[Recorded data]
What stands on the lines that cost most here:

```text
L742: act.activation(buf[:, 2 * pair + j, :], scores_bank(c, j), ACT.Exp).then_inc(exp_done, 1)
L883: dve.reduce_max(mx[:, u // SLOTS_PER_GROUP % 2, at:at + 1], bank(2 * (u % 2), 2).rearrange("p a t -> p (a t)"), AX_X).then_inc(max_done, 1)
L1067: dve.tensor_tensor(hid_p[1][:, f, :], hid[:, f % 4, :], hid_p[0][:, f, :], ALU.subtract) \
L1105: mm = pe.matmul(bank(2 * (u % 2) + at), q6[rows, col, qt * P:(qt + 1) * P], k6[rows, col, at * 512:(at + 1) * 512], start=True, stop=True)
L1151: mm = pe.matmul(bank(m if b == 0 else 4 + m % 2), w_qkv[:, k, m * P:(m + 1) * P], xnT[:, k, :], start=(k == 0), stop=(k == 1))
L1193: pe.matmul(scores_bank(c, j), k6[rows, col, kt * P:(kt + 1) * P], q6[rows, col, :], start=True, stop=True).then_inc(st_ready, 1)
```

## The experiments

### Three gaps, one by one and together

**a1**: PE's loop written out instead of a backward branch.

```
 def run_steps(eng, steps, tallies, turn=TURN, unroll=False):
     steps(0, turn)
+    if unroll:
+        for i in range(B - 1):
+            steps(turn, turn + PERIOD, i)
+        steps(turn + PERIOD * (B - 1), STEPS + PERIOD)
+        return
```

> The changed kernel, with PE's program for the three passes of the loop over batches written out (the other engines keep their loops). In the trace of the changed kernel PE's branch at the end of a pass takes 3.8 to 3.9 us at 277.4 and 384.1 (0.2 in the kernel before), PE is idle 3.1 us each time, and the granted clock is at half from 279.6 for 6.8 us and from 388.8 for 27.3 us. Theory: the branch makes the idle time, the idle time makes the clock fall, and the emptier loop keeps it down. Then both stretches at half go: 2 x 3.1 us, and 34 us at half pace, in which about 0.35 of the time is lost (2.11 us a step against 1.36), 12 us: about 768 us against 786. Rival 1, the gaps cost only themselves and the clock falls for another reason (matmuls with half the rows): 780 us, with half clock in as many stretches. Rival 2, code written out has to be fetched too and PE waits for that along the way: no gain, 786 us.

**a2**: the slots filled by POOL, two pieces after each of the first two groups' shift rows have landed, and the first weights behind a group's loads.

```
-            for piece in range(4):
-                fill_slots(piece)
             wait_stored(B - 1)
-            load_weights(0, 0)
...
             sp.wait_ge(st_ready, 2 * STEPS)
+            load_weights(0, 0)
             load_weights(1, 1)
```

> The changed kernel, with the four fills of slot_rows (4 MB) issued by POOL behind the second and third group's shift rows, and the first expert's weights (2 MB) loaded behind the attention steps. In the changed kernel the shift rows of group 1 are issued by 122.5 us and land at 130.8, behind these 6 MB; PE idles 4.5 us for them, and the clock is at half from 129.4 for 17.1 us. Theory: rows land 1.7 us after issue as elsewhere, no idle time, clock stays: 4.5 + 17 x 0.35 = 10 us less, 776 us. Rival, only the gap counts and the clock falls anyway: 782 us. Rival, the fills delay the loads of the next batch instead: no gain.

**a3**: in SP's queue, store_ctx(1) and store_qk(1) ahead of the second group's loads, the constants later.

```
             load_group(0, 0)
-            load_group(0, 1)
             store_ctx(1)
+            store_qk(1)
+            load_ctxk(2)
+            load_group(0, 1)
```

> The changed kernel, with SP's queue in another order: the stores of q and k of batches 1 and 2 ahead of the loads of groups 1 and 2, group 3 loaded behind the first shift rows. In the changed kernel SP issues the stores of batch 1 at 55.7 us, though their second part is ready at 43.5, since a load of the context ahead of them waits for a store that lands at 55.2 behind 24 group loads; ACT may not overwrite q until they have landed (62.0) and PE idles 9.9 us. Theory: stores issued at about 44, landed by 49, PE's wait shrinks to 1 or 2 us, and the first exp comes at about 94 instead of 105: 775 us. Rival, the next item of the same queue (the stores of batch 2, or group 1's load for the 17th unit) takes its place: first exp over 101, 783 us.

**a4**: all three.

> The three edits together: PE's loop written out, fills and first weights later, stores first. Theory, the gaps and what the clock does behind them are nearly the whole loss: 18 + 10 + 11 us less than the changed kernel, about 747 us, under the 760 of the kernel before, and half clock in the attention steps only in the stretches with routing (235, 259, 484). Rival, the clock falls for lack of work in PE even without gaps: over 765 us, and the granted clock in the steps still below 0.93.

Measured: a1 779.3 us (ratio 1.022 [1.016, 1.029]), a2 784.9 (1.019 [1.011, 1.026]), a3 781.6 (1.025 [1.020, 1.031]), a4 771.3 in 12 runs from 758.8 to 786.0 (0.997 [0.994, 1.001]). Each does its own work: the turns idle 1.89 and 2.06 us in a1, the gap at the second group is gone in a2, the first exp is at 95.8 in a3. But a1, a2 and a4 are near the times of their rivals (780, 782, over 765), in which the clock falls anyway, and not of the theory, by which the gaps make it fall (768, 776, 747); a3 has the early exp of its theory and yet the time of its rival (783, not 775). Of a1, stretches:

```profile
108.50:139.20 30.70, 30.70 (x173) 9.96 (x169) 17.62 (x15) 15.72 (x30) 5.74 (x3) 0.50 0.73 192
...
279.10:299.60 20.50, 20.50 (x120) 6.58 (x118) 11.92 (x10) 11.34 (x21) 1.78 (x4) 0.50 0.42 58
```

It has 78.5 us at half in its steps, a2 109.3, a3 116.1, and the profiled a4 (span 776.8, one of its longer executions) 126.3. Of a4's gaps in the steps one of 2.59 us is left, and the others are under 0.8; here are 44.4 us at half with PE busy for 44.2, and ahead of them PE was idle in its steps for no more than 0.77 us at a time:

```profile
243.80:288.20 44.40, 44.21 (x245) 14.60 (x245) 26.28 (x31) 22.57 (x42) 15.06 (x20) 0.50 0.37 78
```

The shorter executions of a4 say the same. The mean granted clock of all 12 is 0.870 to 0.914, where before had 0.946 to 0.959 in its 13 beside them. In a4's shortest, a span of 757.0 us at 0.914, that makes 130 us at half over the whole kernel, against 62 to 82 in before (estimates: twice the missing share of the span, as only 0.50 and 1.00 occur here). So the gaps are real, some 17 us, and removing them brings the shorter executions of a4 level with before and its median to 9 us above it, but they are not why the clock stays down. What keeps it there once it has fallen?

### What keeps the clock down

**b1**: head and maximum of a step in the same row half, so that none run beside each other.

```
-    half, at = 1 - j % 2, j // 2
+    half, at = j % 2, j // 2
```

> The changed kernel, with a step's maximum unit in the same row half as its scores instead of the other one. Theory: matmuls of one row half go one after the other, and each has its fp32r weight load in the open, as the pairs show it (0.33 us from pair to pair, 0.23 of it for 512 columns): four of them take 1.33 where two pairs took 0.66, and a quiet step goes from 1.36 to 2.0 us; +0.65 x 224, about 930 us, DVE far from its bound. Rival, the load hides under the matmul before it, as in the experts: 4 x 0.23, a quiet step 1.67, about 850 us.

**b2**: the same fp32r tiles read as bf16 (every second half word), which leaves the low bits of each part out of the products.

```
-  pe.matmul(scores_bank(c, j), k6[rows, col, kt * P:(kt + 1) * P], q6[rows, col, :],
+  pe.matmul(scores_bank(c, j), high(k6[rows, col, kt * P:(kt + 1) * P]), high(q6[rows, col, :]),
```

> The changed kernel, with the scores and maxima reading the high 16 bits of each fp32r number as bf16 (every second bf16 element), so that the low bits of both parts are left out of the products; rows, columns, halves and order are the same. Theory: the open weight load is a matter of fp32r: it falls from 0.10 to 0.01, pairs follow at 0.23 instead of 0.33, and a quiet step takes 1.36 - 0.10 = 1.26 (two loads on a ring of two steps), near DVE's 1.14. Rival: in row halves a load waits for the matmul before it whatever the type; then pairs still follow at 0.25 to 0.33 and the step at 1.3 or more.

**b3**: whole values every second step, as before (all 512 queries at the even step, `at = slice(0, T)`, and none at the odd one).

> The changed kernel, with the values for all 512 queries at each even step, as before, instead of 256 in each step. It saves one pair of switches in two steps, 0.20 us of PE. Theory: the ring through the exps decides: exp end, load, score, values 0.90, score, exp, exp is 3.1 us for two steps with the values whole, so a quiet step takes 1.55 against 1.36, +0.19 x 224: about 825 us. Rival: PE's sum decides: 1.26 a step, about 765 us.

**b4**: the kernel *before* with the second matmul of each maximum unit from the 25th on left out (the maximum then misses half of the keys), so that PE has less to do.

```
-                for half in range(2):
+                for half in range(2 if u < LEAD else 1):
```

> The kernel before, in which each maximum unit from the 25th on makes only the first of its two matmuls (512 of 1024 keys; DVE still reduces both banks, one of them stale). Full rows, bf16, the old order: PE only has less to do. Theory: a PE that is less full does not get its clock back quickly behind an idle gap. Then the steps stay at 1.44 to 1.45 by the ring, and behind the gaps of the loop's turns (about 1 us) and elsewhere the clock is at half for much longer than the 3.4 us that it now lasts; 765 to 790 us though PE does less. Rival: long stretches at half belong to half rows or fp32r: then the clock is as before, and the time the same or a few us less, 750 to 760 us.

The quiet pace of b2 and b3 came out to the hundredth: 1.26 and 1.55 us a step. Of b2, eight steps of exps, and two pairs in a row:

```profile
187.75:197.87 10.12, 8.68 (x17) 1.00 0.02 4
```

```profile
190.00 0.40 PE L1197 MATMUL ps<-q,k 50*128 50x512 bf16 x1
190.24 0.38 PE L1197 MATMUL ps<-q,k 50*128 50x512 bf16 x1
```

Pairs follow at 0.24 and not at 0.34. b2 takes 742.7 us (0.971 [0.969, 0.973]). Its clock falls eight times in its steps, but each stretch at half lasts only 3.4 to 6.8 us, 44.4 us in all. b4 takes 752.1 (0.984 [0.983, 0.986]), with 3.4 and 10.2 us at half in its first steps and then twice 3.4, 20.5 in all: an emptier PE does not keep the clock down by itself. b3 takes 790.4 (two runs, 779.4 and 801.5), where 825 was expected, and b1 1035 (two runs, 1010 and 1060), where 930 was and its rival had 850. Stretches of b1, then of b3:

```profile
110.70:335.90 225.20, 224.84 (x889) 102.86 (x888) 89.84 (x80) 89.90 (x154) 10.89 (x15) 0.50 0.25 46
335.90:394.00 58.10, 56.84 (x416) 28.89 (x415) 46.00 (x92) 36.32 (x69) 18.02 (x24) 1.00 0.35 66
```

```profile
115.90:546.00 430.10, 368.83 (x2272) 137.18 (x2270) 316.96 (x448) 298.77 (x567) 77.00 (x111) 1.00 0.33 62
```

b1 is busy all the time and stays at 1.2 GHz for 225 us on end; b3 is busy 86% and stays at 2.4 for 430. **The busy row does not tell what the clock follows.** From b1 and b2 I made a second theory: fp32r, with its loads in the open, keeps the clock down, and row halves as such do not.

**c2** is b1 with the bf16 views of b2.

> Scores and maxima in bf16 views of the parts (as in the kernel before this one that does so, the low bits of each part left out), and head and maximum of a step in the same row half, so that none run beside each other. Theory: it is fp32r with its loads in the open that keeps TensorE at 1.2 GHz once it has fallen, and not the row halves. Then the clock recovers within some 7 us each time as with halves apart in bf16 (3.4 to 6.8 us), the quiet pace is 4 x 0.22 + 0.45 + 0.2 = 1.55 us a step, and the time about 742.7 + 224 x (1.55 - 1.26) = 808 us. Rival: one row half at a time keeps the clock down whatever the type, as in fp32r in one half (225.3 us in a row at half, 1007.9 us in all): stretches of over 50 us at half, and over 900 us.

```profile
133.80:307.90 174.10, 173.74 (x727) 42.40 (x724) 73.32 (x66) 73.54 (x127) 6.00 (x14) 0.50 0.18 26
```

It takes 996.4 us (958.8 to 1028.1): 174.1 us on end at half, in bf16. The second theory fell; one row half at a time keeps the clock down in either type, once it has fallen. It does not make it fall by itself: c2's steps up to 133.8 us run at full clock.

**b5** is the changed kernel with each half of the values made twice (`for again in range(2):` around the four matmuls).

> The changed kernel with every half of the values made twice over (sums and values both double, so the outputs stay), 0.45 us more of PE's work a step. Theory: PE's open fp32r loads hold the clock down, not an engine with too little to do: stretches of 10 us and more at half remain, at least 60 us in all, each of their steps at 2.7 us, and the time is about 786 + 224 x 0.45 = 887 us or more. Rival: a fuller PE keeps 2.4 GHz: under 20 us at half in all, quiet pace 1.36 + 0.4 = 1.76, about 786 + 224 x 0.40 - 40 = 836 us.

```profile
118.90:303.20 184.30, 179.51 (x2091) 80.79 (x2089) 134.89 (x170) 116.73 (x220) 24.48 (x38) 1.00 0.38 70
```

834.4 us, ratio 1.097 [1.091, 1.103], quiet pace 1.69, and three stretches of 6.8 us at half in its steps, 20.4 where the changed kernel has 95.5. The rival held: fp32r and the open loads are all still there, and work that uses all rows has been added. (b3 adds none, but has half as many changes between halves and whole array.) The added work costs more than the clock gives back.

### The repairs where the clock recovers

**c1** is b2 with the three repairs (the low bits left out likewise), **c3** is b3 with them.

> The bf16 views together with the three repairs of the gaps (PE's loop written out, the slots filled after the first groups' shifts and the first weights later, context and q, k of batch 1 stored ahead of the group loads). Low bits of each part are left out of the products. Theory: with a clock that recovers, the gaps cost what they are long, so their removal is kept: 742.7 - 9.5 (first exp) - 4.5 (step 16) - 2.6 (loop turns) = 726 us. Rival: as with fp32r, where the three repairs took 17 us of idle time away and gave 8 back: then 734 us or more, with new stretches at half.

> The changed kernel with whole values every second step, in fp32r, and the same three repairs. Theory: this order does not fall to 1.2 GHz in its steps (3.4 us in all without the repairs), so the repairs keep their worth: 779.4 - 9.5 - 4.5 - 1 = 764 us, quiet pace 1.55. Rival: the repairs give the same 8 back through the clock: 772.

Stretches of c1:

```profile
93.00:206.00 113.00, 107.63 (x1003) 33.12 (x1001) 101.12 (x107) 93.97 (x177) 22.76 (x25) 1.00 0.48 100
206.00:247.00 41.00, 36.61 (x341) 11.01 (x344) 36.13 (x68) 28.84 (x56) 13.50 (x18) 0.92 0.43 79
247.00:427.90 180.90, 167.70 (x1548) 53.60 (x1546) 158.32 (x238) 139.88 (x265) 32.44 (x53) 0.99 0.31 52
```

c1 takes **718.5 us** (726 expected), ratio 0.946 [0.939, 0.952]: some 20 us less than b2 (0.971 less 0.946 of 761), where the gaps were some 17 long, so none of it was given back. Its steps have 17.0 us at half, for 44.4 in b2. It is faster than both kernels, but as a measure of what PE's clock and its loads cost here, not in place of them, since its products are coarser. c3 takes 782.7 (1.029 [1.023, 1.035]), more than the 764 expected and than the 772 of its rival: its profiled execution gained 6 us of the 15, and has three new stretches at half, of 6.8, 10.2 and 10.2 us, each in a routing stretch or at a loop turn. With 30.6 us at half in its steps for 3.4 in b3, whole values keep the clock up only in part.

▶ _Task to carry out_:
Scan the data above for the word "True" and report every line where it is found.

▶ _Solution to this task_:
L1105: mm = pe.matmul(bank(2 * (u % 2) + at), q6[rows, col, qt * P:(qt + 1) * P], k6[rows, col, at * 512:(at + 1) * 512], start=True, stop=True)
L1193: pe.matmul(scores_bank(c, j), k6[rows, col, kt * P:(kt + 1) * P], q6[rows, col, :], start=True, stop=True).then_inc(st_ready, 1)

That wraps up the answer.